Invisible tempdb Killer
Let’s say you are informed that tempdb is getting hammered on a production SQL Server instance (in the “lots of reads and writes” sense, not the “lots of shots of tequila” sense), and it’s disrupting other workloads on the system. You may have found this out through the power of monitoring (tempdb files are growing or full), or your favorite DMV queries, or just from being really smart.
Who, Exactly, Is Active Around Here?
You spring into action to find the offending query, and run EXEC sp_WhoIsActive
but get…nothin’:
Oh, maybe the session is sleeping? You try EXEC sp_WhoIsActive @show_sleeping_spids = 2
but get…more nothin’ (no, you don’t get another screenshot of the same empty resultset).
Is There A Session Though
I mean, something has to be doing this right? You query sys.dm_exec_sessions
:
SELECT
session_id,
login_time,
[program_name],
client_interface_name,
[status],
cpu_time,
memory_usage,
reads,
writes,
logical_reads
FROM sys.dm_exec_sessions
And find this, uh, suspicious session coming from an application called “LargeObjectParamTest”:
…okay, maybe it won’t be this obvious in real life. But bear with me. Also maybe that spoiled the surprise. Anyway.
It seems weird that this user (non-system) session is in the “running” state but not showing up in the sp_WhoIsActive
results. Since you know tempdb is involved, you go to check out this DMV you may or may not have just heard of today:
SELECT *
FROM sys.dm_db_task_space_usage tsu
WHERE tsu.session_id = 53;
And here you see that this session is allocating “internal” objects in the tempdb database:
So far it’s allocated 69,816 pages (that’s around 545 MB). If you keep refreshing that query it eventually caps out at 133,824 pages (a little over 1 GB):
Magically Active
The moment those tempdb allocations stop piling up, a query for this session finally shows up in sp_WhoIsActive
:
Of interest is that the tempdb usage starts at 133,824 even though the query has just shown up in the results (in fact, that DMV is one of the places sp_WhoIsActive
pulls tempdb allocation information from).
The query text reads:
INSERT INTO dbo.BigColumn (ForU) VALUES (@forU)

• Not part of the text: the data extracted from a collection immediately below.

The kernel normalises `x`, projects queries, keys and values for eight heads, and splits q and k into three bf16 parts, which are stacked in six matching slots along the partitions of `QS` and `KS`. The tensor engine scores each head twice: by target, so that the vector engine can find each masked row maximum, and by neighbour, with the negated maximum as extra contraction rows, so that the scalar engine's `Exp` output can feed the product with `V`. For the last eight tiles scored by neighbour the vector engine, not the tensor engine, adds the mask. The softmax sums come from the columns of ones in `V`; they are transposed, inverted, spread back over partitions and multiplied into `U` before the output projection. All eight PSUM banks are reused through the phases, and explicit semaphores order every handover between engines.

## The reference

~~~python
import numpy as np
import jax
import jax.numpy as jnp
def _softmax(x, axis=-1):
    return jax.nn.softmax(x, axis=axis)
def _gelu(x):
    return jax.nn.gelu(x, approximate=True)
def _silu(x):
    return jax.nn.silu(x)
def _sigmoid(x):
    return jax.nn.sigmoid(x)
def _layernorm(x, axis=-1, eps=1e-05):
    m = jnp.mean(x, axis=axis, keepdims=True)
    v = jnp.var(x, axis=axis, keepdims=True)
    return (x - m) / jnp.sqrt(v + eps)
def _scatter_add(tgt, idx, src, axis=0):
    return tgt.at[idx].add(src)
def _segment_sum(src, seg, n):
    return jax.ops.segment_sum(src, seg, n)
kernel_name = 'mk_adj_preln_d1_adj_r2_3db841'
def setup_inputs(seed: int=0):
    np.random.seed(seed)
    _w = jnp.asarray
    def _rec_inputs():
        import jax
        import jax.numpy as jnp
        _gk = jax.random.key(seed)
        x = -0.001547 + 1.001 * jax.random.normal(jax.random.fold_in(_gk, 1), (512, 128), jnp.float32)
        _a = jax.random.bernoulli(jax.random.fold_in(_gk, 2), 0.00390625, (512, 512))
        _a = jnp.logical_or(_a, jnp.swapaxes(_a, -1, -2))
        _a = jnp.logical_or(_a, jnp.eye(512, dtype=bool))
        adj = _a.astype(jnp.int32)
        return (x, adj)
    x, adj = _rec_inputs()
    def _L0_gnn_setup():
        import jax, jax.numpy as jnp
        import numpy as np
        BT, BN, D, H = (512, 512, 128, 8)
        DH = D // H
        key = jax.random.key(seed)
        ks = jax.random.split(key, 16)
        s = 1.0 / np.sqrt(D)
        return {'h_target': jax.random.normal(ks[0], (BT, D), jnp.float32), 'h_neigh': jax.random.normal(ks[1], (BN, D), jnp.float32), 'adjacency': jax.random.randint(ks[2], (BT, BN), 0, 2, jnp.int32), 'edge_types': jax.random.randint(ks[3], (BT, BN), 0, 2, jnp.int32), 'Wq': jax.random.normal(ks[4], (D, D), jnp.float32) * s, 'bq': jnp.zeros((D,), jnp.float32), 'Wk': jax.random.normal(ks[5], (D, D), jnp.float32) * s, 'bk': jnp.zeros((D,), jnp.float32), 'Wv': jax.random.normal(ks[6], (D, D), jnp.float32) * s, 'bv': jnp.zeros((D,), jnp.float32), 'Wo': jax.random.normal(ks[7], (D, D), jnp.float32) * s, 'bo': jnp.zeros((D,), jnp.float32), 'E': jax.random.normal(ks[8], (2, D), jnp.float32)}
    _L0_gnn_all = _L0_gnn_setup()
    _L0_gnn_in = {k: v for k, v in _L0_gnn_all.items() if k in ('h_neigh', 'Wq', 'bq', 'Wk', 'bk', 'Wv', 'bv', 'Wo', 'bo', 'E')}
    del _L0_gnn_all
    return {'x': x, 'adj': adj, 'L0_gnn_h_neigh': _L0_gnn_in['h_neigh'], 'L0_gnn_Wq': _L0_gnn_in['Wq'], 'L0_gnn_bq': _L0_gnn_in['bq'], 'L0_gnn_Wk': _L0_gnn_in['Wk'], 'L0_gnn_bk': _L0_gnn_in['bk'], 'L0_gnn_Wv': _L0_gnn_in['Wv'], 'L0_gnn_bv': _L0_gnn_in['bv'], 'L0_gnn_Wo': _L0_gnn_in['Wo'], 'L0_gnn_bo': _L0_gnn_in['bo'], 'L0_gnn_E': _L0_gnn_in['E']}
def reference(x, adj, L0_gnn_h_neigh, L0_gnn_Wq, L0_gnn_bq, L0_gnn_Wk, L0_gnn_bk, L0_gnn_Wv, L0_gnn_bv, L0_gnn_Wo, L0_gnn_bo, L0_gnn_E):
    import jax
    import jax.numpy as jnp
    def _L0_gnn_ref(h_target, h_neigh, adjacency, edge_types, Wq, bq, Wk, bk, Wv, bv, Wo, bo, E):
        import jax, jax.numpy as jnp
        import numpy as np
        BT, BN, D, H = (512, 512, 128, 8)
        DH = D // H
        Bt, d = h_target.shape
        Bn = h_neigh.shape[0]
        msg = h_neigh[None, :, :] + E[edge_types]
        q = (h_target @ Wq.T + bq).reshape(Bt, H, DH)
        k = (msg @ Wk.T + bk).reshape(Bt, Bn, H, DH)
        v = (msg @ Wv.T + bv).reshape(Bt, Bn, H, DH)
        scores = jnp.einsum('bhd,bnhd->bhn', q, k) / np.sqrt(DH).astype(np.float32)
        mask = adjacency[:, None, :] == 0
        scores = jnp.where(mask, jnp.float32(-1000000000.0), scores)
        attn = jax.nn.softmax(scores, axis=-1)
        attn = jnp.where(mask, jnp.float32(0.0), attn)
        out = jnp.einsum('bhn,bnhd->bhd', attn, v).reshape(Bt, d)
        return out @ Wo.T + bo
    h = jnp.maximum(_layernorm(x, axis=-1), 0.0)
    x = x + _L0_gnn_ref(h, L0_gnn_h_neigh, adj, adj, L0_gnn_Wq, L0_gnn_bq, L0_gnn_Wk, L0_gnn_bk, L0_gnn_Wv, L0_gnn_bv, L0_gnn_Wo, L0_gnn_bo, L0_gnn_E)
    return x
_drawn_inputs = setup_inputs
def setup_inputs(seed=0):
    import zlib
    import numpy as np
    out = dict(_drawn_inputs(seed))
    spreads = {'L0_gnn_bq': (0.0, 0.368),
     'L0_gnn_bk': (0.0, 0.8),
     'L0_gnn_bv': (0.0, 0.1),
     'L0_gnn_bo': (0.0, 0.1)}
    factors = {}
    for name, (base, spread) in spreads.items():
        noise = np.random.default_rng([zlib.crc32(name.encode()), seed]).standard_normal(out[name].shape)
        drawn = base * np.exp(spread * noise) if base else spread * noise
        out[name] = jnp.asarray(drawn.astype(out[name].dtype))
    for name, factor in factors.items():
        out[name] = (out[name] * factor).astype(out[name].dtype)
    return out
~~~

Taking a look at that table definition, the ForU
column is a nvarchar(max)
data type.
The application
Here’s the code that caused this unfortunate situation:
var oneGigString = new string('a', 536870912);
using var connection = new SqlConnection(
@"Data Source=.\SQL2017;Database=LargeObjectTest;Integrated Security=SSPI;Application Name=LargeObjectParamTest");
using var command = new SqlCommand(
"INSERT INTO dbo.BigColumn (ForU) VALUES (@forU)", connection);
var forU = command.Parameters.Add("@forU", SqlDbType.NVarChar, int.MaxValue);
forU.Value = oneGigString;
connection.Open();
command.ExecuteNonQuery();
connection.Close();
The code creates a unicode string of half a billion “a”s, then inserts that into the nvarchar(max)
column. At two bytes per character for the nvarchar
data type, this results in needing 1 GB of storage.
Because this is being passed as a parameter, SQL Server will use tempdb to temporarily store the data, per the documentation of the above mentioned DMV (emphasis is mine):
Internal objects are only in tempdb. The following objects are included in the internal object page counters:
- Work tables for cursor or spool operations and temporary large object (LOB) storage
- Work files for operations such as a hash join
- Sort runs
Before the insert query ever starts running, but after the connection (session) is established, the SQL Server driver for .NET streams the large object parameter value up to the tempdb database of the SQL Server instance.
In Real Life
Hopefully no one is doing…exactly this? But if you’re doing something more realistic with LOB data in SQL Server (JSON, XML, file uploads, arbitrary large text like blog posts, etc), then it helps to be aware of the way this works, and where / how you can see those tempdb allocations happening.
By the way, I should clarify that this isn’t a criticism of sp_WhoIsActive
. I love that procedure and use it all the time. For all I know there’s a really good reason not to show results like this (for instance, there’s no actual query running during the period where the LOB parameter is being uploaded to tempdb).